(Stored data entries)
---
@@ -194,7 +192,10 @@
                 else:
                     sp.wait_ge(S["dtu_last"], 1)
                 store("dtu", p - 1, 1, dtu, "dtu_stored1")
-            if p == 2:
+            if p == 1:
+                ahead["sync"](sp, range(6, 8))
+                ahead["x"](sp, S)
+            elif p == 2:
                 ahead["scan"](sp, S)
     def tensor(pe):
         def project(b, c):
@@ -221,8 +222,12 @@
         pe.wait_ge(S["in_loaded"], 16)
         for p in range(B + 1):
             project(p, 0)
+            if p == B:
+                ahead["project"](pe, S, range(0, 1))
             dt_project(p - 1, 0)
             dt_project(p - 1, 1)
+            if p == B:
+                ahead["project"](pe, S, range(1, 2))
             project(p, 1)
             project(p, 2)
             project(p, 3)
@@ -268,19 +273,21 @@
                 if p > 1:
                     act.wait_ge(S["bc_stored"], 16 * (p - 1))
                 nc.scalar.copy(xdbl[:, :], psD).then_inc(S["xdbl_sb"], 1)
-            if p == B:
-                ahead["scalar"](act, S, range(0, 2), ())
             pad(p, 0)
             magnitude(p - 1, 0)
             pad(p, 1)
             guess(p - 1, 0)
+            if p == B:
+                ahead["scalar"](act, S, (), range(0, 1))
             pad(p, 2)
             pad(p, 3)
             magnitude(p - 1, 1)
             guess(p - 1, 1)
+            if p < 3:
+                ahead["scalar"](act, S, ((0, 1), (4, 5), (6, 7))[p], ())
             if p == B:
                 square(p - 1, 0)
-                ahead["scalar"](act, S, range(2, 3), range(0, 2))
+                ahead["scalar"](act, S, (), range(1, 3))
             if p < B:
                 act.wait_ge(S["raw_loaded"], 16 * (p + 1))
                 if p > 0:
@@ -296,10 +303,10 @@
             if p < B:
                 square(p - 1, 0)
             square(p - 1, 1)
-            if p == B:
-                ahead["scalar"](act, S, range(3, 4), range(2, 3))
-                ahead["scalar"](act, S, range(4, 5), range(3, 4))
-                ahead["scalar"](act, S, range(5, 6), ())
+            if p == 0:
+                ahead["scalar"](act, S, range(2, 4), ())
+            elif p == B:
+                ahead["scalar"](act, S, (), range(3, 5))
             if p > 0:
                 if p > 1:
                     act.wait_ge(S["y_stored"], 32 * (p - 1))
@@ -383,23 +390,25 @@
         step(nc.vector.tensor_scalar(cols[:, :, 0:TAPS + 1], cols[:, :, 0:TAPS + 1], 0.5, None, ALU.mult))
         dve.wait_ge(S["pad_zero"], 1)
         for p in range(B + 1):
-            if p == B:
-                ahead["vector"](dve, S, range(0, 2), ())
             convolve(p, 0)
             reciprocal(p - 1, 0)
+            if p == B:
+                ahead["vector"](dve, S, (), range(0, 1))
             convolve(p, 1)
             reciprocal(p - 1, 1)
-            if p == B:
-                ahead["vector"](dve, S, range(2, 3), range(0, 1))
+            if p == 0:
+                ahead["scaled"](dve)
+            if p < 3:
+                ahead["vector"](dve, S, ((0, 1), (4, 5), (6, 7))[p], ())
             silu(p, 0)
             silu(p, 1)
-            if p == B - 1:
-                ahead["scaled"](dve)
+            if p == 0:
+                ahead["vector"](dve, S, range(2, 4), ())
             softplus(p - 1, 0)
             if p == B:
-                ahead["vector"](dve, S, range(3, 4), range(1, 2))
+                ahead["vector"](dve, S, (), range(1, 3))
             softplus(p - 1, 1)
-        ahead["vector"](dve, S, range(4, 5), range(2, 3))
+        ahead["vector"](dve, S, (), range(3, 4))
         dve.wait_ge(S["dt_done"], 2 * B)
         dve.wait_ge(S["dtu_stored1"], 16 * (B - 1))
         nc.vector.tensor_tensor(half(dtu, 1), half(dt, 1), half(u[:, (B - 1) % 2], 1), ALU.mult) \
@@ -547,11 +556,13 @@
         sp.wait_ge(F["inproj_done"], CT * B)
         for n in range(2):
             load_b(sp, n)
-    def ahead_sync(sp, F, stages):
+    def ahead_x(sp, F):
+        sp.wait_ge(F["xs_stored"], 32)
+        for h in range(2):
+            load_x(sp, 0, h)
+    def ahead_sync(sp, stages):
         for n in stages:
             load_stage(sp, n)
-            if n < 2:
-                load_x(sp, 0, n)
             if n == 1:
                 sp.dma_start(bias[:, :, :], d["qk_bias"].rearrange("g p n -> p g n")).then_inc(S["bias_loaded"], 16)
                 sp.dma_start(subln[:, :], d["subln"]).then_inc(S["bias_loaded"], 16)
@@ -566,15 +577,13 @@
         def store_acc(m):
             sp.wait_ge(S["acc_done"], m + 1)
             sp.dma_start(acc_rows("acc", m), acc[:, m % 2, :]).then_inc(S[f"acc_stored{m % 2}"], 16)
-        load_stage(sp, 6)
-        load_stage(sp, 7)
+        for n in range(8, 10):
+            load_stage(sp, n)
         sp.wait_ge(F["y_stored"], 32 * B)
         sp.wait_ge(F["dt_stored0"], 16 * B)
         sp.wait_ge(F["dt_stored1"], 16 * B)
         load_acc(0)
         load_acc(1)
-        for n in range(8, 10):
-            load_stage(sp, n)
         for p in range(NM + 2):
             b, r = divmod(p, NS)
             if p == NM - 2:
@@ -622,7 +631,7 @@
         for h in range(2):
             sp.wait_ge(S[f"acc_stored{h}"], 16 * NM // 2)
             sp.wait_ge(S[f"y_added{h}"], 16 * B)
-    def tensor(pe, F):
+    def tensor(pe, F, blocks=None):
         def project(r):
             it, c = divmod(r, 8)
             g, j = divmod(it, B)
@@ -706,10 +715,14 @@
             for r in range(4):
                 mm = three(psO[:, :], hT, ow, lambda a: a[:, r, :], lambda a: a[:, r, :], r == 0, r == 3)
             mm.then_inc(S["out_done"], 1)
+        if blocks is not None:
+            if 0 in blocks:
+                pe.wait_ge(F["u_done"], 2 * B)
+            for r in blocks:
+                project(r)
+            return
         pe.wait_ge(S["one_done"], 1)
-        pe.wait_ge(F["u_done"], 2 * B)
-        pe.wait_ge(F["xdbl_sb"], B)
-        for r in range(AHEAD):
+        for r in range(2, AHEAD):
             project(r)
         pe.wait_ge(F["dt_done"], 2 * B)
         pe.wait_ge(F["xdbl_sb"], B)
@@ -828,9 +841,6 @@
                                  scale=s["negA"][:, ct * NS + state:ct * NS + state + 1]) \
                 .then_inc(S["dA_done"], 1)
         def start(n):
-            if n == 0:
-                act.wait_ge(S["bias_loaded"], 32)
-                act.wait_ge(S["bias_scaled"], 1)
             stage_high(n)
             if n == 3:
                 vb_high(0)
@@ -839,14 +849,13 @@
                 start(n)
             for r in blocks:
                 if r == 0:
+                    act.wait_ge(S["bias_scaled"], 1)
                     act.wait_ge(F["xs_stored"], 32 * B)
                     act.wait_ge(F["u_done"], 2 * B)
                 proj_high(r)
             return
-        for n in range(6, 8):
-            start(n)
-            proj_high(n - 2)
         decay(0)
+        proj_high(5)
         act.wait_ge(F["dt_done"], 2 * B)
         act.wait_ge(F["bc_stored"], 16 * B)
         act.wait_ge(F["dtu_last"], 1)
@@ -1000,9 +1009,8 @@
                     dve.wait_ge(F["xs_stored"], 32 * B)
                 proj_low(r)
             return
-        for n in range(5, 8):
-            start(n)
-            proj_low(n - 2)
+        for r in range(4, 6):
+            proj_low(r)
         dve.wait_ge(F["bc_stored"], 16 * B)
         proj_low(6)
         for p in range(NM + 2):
---
Copy word for word the stretch of entries above from the line that has "guess(p - 1, 1)" through the line that has "4), range(1, 2))", both ends included, and nothing outside it.

             guess(p - 1, 1)
+            if p < 3:
+                ahead["scalar"](act, S, ((0, 1), (4, 5), (6, 7))[p], ())
             if p == B:
                 square(p - 1, 0)
-                ahead["scalar"](act, S, range(2, 3), range(0, 2))
+                ahead["scalar"](act, S, (), range(1, 3))
             if p < B:
                 act.wait_ge(S["raw_loaded"], 16 * (p + 1))
                 if p > 0:
@@ -296,10 +303,10 @@
             if p < B:
                 square(p - 1, 0)
             square(p - 1, 1)
-            if p == B:
-                ahead["scalar"](act, S, range(3, 4), range(2, 3))
-                ahead["scalar"](act, S, range(4, 5), range(3, 4))
-                ahead["scalar"](act, S, range(5, 6), ())
+            if p == 0:
+                ahead["scalar"](act, S, range(2, 4), ())
+            elif p == B:
+                ahead["scalar"](act, S, (), range(3, 5))
             if p > 0:
                 if p > 1:
                     act.wait_ge(S["y_stored"], 32 * (p - 1))
@@ -383,23 +390,25 @@
         step(nc.vector.tensor_scalar(cols[:, :, 0:TAPS + 1], cols[:, :, 0:TAPS + 1], 0.5, None, ALU.mult))
         dve.wait_ge(S["pad_zero"], 1)
         for p in range(B + 1):
-            if p == B:
-                ahead["vector"](dve, S, range(0, 2), ())
             convolve(p, 0)
             reciprocal(p - 1, 0)
+            if p == B:
+                ahead["vector"](dve, S, (), range(0, 1))
             convolve(p, 1)
             reciprocal(p - 1, 1)
-            if p == B:
-                ahead["vector"](dve, S, range(2, 3), range(0, 1))
+            if p == 0:
+                ahead["scaled"](dve)
+            if p < 3:
+                ahead["vector"](dve, S, ((0, 1), (4, 5), (6, 7))[p], ())
             silu(p, 0)
             silu(p, 1)
-            if p == B - 1:
-                ahead["scaled"](dve)
+            if p == 0:
+                ahead["vector"](dve, S, range(2, 4), ())
             softplus(p - 1, 0)
             if p == B:
-                ahead["vector"](dve, S, range(3, 4), range(1, 2))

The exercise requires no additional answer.